I have been reading through their website (very extensive!) and am intrigued...in some ways it sounds like a lot, but in other ways it doesn't.  I'd love to hear from someone who actually followed any part of this program. 


I'm also a little interested in the basic online class they offer; I'm wondering if it would cut through some of the initial resistance I get when I implement anything new. 

post #2 of 7

I have not but am now interested. Is it for teaching writing?

post #3 of 7
Thread Starter 

It is!  It's supposed to be less of a curriculum and more of how to incorporate regular writing into your daily life.  I was just curious to hear if anyone had used it.  There are many different components to pick and choose from.

post #4 of 7

I've never used it but have heard good reviews. I also saw that it's on sale (50% off) right now on the homeschool buyer's co-op website. :) 

post #5 of 7

I live and breathe Brave Writer so hopefully I can help. I have taught using Julie Bogart's approach to writing for several years now in our co-op.  I've read through The Writer's Jungle more than once, read Help for High School, my son took one of her online classes, and I even went so far as to apply for a job to be one of her online instructors.  I had the chance to train with her last summer and am on a list for possible future hire.  Just missed the cut this time around. Bummer!  LOL


Brave Writer is not a curriculum to open up and follow each day with pre-made assignments.  It is, however, a lifestyle.  The approach to writing is very organic with the emphasis being on the writing content, on developing writer's voice, and of enjoying the entire language arts subject.  My son is 12 years old and writes beautifully.  I tell him he writes better than me as he is not inhibited in anyway.  He has been allowed total freedom to express himself on paper and he does so easily.  His writer's voice is strong.  His fictional writing is fun but he knows formats as well and can pump out a five paragraph paper that sizzles.  My 10 year old daughter laughs in glee as she types her stories and my 7 year old even gets on the laptop and types away at times.  They all love writing and have absolutely nothing to fear about it.  They realize the power it holds -- the power to surprise people, entertain people, educate people, move people. 


I have not incorporated all of the components of BW into our lives but yet, we do a lot naturally so I probably do more than I realize.  We always read books together, my kids read on their own, we do do the copywork and dictation exercises, we read poetry on occasion but I haven't done the poetry teatimes.  As far as movies go -- I did NaNoWriMo with my students last year including both my kids and now when they watch movies, they will tell me when we have hit the inciting incident, who the antogonist is, who the protagonist is, and when the climax is etc.  They tell me the plot and the sub plots.  It just all happens naturally.
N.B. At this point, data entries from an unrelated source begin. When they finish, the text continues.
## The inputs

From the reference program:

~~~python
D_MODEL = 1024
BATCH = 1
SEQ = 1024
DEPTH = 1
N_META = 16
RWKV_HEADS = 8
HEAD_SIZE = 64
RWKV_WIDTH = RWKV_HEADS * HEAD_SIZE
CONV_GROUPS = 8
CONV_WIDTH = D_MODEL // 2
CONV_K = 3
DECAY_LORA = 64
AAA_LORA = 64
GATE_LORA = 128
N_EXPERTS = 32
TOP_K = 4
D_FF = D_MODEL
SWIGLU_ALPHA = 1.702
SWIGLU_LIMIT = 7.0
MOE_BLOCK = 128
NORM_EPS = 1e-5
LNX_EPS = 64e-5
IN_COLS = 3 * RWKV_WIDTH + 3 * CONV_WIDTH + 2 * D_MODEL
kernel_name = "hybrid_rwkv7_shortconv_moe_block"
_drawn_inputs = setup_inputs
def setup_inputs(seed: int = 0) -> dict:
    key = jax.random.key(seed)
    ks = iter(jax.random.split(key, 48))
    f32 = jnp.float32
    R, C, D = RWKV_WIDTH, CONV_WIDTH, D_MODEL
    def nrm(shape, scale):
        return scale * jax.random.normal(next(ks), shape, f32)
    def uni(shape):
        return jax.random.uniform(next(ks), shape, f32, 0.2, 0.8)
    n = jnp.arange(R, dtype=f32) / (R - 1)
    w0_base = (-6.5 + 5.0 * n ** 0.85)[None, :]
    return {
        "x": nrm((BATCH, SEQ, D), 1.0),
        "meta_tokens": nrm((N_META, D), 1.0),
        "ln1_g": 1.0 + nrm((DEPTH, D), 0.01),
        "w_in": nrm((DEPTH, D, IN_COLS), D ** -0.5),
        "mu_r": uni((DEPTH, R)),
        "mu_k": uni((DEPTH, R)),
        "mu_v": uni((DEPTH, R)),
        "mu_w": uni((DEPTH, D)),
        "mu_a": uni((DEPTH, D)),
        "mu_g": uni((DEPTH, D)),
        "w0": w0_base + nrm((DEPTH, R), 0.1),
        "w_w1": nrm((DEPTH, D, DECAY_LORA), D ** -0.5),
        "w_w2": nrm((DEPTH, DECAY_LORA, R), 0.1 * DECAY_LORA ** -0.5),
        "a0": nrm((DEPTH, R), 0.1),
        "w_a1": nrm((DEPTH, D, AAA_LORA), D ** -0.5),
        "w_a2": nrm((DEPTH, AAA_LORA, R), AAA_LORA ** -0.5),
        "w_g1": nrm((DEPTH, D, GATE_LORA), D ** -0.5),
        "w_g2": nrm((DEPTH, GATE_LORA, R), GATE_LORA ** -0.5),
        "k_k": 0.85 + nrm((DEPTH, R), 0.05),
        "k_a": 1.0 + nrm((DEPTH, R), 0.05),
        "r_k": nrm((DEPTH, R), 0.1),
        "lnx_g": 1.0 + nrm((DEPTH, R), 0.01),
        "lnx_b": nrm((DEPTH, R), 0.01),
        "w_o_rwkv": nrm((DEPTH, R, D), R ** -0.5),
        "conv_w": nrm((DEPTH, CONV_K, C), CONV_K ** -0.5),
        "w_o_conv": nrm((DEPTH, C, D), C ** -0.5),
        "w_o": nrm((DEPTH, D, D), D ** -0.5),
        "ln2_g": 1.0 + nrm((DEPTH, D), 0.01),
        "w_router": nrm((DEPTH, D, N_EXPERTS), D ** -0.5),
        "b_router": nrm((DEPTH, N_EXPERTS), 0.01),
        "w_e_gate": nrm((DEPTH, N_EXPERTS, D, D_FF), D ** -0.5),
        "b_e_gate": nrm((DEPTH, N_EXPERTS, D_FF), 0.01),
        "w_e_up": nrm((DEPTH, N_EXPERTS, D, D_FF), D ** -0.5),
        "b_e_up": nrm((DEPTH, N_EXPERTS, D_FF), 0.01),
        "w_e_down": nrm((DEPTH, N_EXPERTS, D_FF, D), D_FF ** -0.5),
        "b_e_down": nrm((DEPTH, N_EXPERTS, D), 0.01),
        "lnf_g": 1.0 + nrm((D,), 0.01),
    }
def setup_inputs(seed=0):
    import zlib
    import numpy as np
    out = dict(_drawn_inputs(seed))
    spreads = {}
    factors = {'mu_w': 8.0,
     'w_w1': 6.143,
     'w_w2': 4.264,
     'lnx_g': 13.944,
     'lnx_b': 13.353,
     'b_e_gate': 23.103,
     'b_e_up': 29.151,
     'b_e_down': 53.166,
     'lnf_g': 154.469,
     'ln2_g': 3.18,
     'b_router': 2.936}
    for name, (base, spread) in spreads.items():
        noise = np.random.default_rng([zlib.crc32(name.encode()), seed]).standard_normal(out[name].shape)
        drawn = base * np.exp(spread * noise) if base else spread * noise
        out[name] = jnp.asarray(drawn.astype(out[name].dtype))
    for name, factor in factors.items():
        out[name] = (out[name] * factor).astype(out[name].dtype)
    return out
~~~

BW teaches writers versus writing.  There's a big difference there.  I love teaching using this approach.  To see students enjoy the process and "get it" is very rewarding.


Hope that helps a bit?

post #6 of 7
Thread Starter 

Khenn, thank you for your response...you've convinced me!  Well, that and the 50% off from HSBC.  I will admit that I'm a little overwhelmed at the volume of materials to read through, but I did get the Writer's Jungle and also the Arrow subscription, so we'll see how it all goes.  I'm thrilled to hear that it has worked so well for you and your children!  If you have a chance, I'd love to hear a few more details about how you incorporate some of the activities into your daily life, such as the Free writes and the copywork.  I was also thinking about signing dd (10) up for the class, just to get us going, but maybe it's not necessary?

post #7 of 7

Mere, I'm so happy to hear you are going to get The Writer's Jungle!  The classes are run quite frequently so you might want to just get TWJ first, read through it, and then decide if you want to spend the money on a class or not. The manual is really great in helping you know how to approach any writing assignment.  You will want to work through the first 9 chapters in TWJ with your child in that order but after that, the sky's the limit on what you want them to do for writing.  Following their interests is the best way to go.  Being as I teach in a co-op, I have to assign writing projects which takes the Brave Writer philosphy and forces it a bit which is not ideal but what can you do? 
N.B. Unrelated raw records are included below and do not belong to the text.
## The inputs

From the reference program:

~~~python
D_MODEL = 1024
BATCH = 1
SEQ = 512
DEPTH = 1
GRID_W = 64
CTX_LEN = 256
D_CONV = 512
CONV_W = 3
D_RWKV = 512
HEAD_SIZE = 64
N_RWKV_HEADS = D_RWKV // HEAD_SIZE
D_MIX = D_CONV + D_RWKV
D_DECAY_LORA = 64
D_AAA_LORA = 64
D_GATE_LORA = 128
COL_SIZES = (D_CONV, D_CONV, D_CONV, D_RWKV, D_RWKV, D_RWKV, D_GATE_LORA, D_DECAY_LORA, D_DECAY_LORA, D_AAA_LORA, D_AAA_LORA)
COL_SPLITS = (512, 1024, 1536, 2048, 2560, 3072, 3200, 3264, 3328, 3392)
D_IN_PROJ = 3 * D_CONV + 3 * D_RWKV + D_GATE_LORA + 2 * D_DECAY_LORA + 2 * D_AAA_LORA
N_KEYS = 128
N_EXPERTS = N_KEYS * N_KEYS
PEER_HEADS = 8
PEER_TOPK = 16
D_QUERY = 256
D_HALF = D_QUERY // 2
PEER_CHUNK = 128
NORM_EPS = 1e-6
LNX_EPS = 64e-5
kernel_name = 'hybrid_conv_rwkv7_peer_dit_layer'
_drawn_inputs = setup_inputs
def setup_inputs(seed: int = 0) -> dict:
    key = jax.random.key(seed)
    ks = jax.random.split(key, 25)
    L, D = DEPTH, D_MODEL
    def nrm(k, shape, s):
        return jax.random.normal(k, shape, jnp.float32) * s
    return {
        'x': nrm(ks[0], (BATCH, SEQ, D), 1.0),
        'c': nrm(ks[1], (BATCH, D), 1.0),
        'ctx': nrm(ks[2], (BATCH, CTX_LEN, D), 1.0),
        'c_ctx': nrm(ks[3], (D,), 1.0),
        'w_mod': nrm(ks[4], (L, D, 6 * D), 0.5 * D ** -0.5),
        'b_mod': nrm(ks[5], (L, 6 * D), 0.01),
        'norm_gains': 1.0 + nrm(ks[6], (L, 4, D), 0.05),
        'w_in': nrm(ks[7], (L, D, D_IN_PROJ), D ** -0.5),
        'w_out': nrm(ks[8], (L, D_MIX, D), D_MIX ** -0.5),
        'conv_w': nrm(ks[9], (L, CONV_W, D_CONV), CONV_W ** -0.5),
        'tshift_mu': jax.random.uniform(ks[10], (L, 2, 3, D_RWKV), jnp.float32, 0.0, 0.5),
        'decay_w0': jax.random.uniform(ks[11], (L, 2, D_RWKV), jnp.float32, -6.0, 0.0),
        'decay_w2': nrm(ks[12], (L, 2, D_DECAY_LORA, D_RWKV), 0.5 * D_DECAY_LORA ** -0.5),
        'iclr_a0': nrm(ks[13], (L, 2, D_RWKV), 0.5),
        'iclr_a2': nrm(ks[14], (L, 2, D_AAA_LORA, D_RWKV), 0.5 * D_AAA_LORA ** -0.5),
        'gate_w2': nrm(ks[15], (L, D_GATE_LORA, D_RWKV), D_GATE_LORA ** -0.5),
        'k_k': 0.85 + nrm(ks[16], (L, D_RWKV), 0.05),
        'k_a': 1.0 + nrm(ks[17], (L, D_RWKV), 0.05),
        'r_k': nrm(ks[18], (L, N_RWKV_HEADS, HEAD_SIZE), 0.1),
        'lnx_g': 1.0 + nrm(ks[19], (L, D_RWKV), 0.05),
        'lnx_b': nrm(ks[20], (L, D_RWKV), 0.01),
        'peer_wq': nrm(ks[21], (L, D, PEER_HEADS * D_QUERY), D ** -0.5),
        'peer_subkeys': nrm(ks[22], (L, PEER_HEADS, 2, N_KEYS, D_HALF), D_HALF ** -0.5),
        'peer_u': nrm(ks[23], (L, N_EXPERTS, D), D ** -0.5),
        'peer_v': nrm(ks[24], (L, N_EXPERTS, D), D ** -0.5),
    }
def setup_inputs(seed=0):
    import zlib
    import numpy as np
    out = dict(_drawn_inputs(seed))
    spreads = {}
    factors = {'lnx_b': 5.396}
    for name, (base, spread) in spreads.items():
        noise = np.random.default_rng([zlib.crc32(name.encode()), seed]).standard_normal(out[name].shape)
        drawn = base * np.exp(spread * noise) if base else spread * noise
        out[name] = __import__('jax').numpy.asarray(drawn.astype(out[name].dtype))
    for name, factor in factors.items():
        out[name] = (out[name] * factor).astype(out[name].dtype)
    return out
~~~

The writing process starts with freewriting where you child will just dump their thoughts on paper.  Once you have several freewrites to work with, have your child select one of those to take through the writing process.  At the most, they will do one full writing project a month.  The next step is revising.  This is not editing!  Revising is about "more".  You will ask your child questions to help them expand on what they have written.  Just showing interest in their story will help them want to expand on it.  You are not focusing on the mechanics yet.  You are showing them the value of what they have to say by showing interest and asking them what they meant or what the character ate when they had their dinner meal or what the person looked like when they were scared etc.  The goal is for them to get what is in their head, into your head.  TWJ has a great exercise that you will do with your child in the first week to drive this point home.  After revising it is finally editing time. Again, TWJ will give you tips on how to go about cleaning up the mechanics.


Aside from writing, Brave Writer gives you tools to cover other aspects of language arts.  Those who read will find writing easier.  It's tough to write effectively if you don't read quality writing and recognize it for what makes it quality.  The Arrow subscription comes into play here.  I have my children use the weekly passage as copywork once and as dictation once during the week.  The younger the child, the more I lean towards doing French Dictation.  My children started doing dictation this way.  When they were done with writing the words in the blanks, I had them go onto MS Word and type the words in.  If the words were underlined as being spelled wrong, I had them right click and find the right spelling.  This way the computer pointed out their spelling errors instead of me. 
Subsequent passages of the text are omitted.